Expérience de pensée (GP)
Comment citer ?
Arcangeli, Margherita (2017), «Expérience de pensée (GP)», dans Maxime Kristanek (dir.), l'Encyclopédie philosophique, consulté le ..., https://encyclo-philo.fr/experiences-de-pensee-gp
Publié en janvier 2017
Résumé
Le vocabulaire philosophique a récemment consolidé l’utilisation du terme « expériences de pensée » pour désigner des expériences conduites dans le « laboratoire de la pensée » et réalisées grâce à nos capacités d’imagination. Cette pratique, que l’on observe aussi bien dans les disciplines philosophiques, que dans les sciences, est cependant plus ancienne que le terme qui sert à la décrire. Que faut-il alors entendre exactement par « expérience de pensée » ? Pour répondre à cette question il est utile de partir d’exemples concrets. Nous nous proposons d’en détailler deux : une expérience de pensée scientifique et une expérience de pensée philosophique (§1).

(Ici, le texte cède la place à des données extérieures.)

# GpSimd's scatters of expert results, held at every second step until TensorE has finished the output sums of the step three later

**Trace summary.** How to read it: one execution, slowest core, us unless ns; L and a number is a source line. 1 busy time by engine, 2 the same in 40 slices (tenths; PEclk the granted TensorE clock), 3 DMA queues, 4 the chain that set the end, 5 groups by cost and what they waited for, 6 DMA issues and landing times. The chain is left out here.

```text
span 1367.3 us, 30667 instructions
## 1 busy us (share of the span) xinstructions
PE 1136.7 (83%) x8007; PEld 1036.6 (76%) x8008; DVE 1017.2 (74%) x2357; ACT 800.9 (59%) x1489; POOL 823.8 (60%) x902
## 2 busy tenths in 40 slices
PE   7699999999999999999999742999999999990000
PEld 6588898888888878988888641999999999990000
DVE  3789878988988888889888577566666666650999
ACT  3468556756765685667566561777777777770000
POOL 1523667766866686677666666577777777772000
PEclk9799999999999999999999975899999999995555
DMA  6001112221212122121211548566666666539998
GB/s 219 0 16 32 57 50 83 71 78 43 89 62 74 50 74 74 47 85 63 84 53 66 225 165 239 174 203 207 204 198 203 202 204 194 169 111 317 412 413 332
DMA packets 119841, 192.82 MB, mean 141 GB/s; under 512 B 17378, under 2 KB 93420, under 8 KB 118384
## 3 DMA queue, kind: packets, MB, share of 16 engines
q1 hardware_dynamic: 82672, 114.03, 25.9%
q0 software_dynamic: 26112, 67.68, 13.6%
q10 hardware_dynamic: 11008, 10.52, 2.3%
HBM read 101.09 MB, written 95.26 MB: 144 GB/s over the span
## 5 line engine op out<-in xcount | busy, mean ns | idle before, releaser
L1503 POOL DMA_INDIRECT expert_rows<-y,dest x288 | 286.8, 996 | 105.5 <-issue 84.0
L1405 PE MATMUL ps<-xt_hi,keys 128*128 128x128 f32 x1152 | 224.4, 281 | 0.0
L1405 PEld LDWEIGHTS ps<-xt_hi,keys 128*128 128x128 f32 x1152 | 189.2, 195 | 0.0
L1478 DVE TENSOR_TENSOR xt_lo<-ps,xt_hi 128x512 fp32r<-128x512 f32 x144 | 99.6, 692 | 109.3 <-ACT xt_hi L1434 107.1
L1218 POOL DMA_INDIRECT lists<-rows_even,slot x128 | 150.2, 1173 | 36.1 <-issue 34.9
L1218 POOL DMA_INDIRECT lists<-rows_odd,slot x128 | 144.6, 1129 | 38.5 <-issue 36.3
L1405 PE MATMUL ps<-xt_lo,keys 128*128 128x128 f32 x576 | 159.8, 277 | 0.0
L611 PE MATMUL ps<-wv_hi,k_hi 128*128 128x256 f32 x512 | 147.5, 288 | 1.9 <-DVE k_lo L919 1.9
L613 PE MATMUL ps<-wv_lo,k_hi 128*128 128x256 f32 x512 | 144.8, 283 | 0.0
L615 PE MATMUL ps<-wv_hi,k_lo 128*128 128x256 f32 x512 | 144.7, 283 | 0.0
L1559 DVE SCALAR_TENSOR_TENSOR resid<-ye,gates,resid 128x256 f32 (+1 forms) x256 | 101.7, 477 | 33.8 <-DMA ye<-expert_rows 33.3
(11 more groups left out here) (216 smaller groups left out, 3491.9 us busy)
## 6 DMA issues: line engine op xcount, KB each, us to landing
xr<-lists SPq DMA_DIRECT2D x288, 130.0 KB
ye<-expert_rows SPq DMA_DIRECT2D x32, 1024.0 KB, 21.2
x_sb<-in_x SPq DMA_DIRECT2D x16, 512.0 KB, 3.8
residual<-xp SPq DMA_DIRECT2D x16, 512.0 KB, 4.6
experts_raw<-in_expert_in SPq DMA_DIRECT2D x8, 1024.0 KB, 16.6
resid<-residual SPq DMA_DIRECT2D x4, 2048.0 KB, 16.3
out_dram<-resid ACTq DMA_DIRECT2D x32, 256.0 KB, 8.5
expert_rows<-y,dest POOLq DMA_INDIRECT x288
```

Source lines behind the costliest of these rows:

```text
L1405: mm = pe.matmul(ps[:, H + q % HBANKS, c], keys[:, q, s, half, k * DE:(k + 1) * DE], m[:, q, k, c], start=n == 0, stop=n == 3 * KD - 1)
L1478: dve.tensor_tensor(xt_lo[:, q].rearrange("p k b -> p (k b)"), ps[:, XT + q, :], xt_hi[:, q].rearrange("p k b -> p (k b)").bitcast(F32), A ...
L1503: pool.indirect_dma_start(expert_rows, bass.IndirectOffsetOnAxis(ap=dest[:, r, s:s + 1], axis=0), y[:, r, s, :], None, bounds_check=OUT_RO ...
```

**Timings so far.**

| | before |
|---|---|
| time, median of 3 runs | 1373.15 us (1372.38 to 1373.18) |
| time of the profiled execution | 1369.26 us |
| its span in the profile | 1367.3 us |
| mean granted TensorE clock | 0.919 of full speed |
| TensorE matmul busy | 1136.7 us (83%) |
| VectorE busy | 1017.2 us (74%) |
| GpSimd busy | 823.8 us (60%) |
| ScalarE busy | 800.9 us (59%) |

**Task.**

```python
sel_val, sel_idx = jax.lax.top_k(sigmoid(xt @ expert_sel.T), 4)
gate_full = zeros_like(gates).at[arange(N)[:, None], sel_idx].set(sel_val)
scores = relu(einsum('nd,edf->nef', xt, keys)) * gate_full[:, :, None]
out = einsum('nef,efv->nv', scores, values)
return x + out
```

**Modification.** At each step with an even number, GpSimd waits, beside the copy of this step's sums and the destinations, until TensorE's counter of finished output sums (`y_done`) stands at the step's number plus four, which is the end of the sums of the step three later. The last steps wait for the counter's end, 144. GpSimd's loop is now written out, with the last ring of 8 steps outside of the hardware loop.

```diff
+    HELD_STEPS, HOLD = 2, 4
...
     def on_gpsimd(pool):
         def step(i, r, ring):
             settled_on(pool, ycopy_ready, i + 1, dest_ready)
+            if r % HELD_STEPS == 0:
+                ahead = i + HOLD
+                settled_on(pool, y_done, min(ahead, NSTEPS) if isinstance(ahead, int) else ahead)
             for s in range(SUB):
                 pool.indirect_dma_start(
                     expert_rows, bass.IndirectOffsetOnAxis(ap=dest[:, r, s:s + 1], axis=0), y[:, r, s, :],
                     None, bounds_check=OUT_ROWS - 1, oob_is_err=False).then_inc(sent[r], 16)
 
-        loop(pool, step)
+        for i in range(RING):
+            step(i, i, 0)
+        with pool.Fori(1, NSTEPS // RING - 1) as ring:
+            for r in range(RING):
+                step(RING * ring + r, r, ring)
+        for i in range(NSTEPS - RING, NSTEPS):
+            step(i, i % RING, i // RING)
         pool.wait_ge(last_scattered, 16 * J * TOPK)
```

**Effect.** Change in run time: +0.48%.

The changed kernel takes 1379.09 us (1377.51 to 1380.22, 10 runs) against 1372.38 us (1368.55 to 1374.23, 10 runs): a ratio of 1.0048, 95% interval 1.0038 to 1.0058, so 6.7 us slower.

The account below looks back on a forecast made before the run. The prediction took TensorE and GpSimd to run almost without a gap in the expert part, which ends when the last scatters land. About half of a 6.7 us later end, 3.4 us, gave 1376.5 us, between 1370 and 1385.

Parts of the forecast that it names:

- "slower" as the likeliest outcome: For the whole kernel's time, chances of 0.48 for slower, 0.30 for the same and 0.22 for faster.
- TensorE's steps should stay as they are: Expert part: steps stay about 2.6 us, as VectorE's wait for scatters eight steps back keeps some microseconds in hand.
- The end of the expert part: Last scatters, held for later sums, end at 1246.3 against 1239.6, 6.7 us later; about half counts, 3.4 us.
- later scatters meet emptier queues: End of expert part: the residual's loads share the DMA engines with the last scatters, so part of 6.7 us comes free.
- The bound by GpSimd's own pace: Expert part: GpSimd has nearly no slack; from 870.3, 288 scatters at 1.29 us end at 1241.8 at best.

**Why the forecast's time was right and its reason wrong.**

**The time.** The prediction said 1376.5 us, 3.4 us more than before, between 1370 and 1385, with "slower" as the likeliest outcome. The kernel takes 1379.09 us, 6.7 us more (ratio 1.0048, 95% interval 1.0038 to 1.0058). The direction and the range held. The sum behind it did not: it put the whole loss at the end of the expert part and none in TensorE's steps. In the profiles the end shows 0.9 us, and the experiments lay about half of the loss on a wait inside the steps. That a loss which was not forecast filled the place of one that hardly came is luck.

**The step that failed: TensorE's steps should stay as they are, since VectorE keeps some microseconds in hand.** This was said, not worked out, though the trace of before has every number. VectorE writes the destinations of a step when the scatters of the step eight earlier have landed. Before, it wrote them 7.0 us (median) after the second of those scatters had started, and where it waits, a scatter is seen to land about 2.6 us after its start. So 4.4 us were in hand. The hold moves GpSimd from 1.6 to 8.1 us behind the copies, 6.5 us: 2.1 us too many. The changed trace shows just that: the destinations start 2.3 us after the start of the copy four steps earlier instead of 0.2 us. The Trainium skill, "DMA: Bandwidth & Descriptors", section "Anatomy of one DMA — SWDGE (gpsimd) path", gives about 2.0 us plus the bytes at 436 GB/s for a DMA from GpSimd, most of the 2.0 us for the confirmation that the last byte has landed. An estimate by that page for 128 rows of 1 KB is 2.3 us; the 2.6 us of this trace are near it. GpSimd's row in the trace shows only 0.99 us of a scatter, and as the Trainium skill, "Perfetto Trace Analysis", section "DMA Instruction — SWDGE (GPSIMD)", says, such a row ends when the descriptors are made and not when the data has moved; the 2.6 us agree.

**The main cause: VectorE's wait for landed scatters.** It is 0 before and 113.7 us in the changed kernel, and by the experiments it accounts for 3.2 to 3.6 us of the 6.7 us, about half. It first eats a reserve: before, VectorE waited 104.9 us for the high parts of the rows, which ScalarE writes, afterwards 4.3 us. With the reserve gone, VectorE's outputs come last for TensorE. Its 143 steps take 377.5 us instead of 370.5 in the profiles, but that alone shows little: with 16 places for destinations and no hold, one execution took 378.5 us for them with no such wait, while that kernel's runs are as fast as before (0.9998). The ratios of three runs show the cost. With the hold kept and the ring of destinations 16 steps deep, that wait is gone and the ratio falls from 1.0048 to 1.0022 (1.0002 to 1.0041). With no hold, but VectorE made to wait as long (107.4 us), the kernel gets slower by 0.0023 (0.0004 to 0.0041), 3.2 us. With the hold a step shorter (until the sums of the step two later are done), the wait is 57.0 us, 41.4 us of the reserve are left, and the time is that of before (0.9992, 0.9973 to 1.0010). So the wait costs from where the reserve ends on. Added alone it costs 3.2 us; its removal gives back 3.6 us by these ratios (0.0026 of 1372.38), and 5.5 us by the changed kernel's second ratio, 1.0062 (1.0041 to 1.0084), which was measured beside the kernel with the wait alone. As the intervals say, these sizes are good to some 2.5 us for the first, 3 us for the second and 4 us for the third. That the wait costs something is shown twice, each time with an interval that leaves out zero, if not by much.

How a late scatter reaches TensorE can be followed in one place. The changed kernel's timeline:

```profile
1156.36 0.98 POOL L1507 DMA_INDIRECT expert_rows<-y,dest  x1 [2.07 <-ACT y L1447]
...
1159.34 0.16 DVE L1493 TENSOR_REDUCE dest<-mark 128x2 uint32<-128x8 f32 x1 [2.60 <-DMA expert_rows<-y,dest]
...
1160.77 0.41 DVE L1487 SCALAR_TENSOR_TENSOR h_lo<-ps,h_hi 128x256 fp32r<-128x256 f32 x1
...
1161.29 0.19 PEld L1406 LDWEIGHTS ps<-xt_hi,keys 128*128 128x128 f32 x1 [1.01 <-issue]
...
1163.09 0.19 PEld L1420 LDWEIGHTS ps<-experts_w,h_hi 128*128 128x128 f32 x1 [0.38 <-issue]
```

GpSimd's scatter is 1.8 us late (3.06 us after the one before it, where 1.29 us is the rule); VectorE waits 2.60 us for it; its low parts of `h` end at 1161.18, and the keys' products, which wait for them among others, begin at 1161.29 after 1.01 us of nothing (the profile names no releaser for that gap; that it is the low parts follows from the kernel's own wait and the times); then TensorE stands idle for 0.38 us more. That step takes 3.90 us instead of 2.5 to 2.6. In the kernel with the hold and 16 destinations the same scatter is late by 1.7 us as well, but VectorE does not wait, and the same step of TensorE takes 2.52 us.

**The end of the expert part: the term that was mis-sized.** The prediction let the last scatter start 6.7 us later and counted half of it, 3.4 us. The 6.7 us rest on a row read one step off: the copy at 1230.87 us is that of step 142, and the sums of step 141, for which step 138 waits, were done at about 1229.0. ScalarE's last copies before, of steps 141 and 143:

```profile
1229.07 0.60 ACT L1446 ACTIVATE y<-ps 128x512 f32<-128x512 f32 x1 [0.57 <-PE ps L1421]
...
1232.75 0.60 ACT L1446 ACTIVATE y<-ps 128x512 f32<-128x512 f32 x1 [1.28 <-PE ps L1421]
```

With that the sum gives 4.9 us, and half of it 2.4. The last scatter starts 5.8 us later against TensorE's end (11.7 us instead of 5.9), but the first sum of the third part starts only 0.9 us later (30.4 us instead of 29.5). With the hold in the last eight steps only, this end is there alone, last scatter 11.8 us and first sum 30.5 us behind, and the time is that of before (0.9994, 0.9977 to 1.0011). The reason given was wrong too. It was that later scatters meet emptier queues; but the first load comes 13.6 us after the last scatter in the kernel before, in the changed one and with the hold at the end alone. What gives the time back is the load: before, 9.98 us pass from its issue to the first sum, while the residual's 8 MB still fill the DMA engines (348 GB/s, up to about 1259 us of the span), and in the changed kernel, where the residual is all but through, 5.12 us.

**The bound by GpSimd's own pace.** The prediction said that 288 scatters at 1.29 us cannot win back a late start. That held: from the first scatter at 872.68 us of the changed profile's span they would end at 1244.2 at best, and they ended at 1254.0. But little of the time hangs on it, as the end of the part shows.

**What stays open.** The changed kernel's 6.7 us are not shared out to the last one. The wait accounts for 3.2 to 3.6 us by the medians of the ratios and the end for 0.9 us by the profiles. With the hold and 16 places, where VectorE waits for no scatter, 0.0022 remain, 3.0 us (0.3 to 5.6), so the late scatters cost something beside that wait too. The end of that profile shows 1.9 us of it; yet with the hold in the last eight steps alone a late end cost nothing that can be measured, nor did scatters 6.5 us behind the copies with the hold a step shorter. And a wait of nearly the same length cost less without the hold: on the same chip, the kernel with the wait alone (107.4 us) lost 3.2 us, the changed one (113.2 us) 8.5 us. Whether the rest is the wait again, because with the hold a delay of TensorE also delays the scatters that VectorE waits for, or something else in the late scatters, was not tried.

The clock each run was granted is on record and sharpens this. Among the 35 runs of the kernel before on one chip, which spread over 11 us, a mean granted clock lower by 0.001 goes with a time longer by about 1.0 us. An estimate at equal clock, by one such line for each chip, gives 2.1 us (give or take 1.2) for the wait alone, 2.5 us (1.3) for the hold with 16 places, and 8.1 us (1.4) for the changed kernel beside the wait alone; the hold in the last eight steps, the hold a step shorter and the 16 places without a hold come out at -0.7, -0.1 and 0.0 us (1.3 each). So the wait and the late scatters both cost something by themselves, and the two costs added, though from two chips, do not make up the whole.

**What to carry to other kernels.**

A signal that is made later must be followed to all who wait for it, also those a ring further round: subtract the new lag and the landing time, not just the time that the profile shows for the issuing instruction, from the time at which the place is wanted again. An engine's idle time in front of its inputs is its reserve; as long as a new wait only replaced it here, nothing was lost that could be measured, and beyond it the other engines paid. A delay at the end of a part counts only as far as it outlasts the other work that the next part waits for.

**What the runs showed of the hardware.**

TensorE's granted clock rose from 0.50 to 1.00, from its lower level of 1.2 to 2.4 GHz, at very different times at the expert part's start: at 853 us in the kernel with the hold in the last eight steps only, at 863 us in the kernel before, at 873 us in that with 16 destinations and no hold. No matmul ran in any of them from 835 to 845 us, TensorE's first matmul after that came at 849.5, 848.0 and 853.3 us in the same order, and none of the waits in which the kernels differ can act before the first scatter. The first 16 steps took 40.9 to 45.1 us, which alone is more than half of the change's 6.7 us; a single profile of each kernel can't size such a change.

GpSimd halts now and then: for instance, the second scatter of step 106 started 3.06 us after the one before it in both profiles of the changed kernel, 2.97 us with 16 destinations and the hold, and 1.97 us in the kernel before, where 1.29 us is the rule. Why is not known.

La discussion des caractéristiques des expériences de pensée nous amènera à aborder deux autres questions importantes, à savoir celle de leur fonction (§2) et de leur indispensabilité (§3).
1. Qu’est-ce qu’une expérience de pensée ?
Galilée sur la chute libre des corps
L’expérience de pensée scientifique la plus citée, et qui a le mérite d’être une expérience de pensée réussie, est celle qu’a conduite Galilée au sujet de la chute des corps. Galilée a remarqué que la théorie aristotélicienne du mouvement, selon laquelle la vitesse d’un corps en chute libre est proportionnelle à son poids, conduisait à une contradiction. Pour le démontrer, Galilée nous demande de faire l’expérience de pensée suivante : supposons qu’on relie deux objets de poids différents par une corde et qu’on les lâche d’une certaine hauteur (de la tour de Pise, par exemple). La théorie aristotélicienne du mouvement conduit à des conclusions contradictoires dès lors qu’il s’agit de déterminer la vitesse relative de l’objet composé par rapport à celles des deux autres objets : d’un côté, elle devrait prendre une valeur intermédiaire entre la vitesse de l’objet plus lourd et celle de l’objet plus léger, puisque le plus lent retarde le plus rapide à cause de la corde qui les relie ; d’un autre côté, le poids total des deux corps reliés par la corde est plus grand que le poids de chacun des deux corps pris individuellement, et donc la vitesse de l’objet composé doit être supérieure à la vitesse de chacun des objets composants. Ces deux conclusions se contredisent l’une l’autre. Ainsi, simplement en imaginant la chute libre de deux corps de poids différents reliés par une corde, Galilée peut réussir à nous convaincre que la théorie aristotélicienne du mouvement est incohérente.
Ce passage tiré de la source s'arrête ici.